**Exercise**
Whenever a line in the entries includes the word "stop", copy that line out.

(Stored records)
|---|

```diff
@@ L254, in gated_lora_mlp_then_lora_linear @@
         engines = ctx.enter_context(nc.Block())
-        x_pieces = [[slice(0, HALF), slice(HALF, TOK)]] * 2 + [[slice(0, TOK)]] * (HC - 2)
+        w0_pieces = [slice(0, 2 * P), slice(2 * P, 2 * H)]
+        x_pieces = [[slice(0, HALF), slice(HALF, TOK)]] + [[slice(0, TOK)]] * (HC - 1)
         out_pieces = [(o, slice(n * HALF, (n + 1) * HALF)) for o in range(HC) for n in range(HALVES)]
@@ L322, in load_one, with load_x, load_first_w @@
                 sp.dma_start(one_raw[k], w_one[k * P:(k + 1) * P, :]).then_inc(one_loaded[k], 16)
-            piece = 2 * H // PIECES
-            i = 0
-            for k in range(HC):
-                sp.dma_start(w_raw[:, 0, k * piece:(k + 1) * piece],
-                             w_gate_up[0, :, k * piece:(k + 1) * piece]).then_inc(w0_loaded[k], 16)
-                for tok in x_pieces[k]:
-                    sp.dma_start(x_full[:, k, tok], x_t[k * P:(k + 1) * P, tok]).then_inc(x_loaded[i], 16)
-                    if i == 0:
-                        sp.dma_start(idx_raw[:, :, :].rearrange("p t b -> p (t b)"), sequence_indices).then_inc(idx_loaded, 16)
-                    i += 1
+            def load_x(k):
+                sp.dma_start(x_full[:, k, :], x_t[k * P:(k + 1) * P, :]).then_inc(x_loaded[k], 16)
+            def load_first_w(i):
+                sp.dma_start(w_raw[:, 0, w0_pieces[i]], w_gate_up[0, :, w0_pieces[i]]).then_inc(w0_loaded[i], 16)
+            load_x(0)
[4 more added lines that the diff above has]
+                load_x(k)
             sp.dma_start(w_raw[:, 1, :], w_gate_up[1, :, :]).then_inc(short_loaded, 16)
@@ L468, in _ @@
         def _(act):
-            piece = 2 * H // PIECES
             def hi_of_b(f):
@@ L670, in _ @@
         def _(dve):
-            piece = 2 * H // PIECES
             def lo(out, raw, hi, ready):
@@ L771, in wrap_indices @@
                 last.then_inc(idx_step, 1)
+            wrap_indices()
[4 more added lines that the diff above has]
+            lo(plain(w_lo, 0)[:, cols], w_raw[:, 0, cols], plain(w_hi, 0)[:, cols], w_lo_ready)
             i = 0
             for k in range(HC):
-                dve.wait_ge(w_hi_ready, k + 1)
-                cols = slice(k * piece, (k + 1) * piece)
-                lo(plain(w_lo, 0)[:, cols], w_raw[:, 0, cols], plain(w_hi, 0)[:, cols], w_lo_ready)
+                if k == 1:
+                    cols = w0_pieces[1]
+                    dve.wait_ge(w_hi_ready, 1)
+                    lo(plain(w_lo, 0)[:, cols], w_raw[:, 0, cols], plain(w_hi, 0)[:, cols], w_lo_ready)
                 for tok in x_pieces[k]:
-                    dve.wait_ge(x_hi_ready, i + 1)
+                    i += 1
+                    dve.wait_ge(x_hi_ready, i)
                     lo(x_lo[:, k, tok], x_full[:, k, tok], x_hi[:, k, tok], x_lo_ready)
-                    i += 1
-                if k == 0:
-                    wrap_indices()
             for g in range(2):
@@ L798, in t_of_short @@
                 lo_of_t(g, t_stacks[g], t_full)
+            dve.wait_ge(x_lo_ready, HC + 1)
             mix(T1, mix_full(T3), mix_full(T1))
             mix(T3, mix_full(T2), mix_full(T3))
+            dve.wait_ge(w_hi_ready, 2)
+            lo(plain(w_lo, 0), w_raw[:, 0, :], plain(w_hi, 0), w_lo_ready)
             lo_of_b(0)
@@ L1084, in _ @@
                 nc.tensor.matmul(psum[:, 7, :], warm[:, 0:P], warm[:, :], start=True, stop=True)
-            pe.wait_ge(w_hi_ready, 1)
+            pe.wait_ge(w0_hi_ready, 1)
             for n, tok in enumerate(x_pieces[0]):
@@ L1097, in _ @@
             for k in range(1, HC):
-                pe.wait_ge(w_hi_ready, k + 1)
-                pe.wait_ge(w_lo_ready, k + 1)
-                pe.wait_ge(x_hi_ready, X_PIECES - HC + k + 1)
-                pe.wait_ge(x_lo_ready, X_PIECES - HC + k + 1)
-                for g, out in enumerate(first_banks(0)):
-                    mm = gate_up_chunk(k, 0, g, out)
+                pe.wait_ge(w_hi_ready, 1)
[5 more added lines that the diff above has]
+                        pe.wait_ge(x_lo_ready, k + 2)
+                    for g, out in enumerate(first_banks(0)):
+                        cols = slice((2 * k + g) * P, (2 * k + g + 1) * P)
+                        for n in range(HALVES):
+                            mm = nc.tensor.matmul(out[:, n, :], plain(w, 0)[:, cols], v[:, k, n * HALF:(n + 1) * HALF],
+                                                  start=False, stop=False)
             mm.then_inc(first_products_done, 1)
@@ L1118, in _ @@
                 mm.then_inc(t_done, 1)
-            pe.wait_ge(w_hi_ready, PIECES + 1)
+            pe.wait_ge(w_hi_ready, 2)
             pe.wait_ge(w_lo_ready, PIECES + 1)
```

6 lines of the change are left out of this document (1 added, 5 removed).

|---|

**Answer box**
                 nc.tensor.matmul(psum[:, 7, :], warm[:, 0:P], warm[:, :], start=True, stop=True)
+                                                  start=False, stop=False)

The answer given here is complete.